Data extracted from a collection:
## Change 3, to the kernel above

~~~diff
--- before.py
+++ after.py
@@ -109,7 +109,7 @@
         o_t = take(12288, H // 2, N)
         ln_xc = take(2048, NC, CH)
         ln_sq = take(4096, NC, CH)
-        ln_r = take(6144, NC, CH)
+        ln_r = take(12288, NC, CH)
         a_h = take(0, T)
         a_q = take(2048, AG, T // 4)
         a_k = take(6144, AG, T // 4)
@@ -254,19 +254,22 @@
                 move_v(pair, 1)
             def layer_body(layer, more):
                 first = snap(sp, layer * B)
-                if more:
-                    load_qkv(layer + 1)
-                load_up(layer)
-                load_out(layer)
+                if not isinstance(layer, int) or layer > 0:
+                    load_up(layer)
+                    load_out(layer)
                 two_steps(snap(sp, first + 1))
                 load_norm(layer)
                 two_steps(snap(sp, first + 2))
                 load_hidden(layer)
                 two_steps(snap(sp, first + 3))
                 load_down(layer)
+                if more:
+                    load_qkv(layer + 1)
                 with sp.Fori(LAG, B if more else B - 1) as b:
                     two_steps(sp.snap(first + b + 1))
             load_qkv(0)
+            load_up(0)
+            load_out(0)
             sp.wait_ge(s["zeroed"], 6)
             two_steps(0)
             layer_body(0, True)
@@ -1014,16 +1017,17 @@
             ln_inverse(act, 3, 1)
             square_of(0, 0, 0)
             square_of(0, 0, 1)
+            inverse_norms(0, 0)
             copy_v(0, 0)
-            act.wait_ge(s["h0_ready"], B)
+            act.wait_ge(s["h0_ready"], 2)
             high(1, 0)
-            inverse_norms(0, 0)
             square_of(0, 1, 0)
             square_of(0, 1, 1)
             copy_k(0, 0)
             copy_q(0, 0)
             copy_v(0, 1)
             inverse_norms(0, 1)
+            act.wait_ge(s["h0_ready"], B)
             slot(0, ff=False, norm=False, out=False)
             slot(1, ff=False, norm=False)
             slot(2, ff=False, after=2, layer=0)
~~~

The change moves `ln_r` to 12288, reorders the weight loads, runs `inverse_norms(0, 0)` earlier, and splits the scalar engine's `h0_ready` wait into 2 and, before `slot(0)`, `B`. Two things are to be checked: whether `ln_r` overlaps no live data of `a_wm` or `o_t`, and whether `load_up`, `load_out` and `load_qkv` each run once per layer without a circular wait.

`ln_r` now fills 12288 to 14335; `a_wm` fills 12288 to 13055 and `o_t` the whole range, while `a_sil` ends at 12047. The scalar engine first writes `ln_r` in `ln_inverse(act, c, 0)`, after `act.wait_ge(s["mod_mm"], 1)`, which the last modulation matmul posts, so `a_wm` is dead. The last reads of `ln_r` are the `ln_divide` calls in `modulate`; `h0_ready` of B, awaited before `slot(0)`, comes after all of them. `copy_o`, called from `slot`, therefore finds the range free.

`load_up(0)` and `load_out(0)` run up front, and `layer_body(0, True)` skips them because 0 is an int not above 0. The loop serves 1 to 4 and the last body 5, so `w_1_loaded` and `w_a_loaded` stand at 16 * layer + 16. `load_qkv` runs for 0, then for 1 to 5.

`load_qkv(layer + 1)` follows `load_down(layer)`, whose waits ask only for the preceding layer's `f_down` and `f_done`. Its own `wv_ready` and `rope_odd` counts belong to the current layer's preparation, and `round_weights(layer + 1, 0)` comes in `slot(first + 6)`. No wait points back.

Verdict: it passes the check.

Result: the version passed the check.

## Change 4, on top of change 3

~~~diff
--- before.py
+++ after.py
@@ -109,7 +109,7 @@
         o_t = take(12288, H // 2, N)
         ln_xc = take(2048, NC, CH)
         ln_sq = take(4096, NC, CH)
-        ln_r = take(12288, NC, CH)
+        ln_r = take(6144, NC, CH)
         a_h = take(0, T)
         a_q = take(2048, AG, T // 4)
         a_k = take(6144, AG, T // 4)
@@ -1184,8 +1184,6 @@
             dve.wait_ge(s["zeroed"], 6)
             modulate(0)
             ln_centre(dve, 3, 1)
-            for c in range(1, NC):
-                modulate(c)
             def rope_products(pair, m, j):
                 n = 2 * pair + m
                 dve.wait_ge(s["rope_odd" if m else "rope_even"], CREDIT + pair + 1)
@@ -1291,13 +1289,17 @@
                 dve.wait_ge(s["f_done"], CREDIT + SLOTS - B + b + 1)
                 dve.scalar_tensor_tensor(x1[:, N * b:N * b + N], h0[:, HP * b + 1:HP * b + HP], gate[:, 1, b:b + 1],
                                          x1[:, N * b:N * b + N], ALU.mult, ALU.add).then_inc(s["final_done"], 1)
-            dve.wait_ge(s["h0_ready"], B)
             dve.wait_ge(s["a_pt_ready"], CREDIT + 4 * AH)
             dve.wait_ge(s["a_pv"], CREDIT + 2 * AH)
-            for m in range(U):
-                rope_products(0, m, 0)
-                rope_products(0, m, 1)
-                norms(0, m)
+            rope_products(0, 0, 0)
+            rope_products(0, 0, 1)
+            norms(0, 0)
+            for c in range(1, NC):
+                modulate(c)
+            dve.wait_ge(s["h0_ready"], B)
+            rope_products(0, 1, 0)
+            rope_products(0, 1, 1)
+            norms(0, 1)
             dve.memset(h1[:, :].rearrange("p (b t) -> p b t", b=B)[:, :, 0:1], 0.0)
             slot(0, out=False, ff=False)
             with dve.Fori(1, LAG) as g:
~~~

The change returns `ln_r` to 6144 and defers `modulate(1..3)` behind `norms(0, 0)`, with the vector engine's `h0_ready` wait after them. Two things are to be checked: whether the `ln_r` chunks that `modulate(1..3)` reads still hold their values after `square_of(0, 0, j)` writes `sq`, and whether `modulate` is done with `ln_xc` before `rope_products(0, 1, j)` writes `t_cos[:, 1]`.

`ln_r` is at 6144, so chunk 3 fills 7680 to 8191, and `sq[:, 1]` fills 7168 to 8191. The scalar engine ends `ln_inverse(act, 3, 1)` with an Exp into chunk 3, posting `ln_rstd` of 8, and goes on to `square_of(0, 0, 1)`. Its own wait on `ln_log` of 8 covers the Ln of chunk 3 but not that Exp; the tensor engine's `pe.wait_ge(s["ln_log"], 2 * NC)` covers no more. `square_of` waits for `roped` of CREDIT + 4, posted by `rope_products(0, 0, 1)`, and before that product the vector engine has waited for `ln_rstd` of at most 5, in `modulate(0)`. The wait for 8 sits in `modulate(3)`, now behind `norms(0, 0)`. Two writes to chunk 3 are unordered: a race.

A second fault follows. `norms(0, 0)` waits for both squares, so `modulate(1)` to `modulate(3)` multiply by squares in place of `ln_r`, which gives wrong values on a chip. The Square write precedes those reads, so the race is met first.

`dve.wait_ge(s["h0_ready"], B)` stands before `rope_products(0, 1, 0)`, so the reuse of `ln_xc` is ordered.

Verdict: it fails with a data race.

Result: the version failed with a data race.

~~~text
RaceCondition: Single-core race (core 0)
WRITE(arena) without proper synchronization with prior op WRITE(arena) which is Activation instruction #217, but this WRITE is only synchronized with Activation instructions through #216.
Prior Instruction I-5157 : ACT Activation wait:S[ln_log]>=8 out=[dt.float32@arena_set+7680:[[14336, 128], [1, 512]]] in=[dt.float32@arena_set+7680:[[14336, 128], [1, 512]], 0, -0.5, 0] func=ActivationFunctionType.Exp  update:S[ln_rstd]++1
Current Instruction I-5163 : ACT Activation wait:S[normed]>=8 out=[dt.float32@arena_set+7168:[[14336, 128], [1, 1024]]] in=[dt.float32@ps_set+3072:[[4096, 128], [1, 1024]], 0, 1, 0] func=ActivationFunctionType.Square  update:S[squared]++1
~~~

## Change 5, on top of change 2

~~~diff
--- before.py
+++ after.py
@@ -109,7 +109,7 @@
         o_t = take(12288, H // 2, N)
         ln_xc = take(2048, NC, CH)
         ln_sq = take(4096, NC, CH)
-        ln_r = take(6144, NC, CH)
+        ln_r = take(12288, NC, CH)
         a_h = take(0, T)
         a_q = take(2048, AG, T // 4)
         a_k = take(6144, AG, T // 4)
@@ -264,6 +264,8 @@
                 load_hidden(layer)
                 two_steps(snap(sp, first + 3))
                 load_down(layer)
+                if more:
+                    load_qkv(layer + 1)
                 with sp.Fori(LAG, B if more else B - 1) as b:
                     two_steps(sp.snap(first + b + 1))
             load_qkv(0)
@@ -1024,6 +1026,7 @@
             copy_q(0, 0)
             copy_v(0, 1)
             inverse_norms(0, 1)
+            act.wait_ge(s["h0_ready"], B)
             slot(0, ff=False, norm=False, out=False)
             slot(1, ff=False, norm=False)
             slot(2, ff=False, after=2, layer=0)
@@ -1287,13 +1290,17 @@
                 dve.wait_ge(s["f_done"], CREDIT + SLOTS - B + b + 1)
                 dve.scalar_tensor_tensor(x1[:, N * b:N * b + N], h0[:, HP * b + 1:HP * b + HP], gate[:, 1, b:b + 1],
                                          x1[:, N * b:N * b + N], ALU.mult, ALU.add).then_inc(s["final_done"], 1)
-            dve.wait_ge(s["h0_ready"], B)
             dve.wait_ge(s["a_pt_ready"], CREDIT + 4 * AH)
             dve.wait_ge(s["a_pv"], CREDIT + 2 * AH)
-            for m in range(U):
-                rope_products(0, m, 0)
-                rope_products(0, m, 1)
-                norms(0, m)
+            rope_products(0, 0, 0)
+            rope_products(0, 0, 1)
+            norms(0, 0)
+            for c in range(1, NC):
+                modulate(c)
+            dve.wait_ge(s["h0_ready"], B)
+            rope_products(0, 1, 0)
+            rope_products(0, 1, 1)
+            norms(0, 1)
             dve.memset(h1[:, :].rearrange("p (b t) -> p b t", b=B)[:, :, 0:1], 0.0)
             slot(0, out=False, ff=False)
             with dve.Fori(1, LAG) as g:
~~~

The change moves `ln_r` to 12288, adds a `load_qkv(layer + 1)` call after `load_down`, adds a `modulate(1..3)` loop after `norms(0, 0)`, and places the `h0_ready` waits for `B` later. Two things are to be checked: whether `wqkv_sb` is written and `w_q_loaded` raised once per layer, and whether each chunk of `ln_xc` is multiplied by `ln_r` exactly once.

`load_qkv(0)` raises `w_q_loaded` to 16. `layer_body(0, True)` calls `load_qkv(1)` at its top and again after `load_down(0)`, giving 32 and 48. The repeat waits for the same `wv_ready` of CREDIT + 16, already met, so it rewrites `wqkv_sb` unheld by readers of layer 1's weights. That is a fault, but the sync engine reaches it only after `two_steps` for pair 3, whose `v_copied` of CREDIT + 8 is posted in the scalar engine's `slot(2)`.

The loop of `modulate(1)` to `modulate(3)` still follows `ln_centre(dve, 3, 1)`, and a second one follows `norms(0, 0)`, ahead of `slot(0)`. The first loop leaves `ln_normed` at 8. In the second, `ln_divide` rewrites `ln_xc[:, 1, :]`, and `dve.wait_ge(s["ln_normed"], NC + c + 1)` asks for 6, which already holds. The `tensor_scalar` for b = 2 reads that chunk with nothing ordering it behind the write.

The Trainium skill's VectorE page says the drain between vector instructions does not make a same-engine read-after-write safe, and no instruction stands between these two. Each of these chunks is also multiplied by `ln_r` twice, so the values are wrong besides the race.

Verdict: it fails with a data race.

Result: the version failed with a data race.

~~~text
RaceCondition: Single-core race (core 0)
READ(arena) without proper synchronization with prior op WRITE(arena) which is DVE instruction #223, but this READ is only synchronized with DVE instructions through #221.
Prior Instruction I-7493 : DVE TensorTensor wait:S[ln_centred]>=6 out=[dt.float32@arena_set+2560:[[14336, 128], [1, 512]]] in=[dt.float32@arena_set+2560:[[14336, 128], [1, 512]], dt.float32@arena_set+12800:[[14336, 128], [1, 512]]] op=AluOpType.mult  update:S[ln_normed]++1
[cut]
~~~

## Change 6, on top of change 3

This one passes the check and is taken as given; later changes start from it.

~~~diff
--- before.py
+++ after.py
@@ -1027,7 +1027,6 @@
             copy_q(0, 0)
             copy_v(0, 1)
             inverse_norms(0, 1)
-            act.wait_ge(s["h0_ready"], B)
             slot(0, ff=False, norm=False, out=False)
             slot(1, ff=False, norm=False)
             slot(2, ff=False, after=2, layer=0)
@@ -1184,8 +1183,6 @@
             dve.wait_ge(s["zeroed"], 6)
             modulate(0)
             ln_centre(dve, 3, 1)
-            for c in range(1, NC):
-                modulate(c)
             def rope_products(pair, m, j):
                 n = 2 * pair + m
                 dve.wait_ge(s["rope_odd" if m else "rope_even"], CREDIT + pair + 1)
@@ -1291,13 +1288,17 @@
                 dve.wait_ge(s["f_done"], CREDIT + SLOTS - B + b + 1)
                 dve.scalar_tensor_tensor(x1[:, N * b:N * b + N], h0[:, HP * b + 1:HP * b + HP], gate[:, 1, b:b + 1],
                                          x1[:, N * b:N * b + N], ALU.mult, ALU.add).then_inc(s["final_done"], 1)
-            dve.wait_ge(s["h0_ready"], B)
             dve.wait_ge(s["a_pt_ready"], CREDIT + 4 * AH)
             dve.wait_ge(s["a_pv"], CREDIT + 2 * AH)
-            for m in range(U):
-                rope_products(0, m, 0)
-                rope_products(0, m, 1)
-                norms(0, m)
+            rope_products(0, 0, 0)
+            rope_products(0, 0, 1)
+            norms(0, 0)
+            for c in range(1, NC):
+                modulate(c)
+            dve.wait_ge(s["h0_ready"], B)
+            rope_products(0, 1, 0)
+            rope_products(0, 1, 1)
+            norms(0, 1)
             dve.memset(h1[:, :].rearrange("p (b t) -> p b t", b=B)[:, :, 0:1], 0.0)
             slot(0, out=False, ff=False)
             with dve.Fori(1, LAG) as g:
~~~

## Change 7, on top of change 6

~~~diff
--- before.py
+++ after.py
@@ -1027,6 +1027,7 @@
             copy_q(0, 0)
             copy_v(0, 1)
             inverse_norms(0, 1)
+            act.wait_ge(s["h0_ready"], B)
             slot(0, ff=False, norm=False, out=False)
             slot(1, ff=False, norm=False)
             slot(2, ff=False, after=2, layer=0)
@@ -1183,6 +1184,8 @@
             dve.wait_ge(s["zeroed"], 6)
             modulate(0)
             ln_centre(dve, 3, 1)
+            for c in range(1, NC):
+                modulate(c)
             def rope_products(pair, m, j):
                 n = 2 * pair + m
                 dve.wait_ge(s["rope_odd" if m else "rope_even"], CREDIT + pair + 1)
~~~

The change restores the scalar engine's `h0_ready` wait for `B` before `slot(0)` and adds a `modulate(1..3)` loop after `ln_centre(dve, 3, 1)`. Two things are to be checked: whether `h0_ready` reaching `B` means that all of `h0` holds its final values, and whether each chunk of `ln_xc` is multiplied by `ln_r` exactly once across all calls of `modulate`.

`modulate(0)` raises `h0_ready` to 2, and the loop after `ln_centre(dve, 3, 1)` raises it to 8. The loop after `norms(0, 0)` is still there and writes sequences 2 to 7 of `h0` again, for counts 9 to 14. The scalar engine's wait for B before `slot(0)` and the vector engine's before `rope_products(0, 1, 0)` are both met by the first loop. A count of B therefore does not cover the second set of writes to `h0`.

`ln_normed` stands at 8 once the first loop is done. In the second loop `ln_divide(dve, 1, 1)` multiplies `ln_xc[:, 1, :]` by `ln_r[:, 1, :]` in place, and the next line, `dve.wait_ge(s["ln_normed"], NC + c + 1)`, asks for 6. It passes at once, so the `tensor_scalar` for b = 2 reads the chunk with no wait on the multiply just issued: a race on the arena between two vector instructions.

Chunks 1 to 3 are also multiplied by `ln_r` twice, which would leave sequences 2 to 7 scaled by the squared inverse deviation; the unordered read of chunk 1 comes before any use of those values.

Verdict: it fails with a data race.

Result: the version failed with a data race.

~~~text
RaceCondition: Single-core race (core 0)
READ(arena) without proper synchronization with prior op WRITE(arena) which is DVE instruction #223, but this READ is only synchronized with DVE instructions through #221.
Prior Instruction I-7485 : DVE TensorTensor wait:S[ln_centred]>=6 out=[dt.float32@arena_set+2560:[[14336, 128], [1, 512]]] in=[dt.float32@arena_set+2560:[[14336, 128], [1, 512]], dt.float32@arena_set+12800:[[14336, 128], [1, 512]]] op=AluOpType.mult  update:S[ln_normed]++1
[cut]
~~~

# Problem statement:
Filter the records for lines holding the string "therefore". Copy each one.

# The answer:
`ln_r` now fills 12288 to 14335; `a_wm` fills 12288 to 13055 and `o_t` the whole range, while `a_sil` ends at 12047. The scalar engine first writes `ln_r` in `ln_inverse(act, c, 0)`, after `act.wait_ge(s["mod_mm"], 1)`, which the last modulation matmul posts, so `a_wm` is dead. The last reads of `ln_r` are the `ln_divide` calls in `modulate`; `h0_ready` of B, awaited before `slot(0)`, comes after all of them. `copy_o`, called from `slot`, therefore finds the range free.
`modulate(0)` raises `h0_ready` to 2, and the loop after `ln_centre(dve, 3, 1)` raises it to 8. The loop after `norms(0, 0)` is still there and writes sequences 2 to 7 of `h0` again, for counts 9 to 14. The scalar engine's wait for B before `slot(0)` and the vector engine's before `rope_products(0, 1, 0)` are both met by the first loop. A count of B therefore does not cover the second set of writes to `h0`.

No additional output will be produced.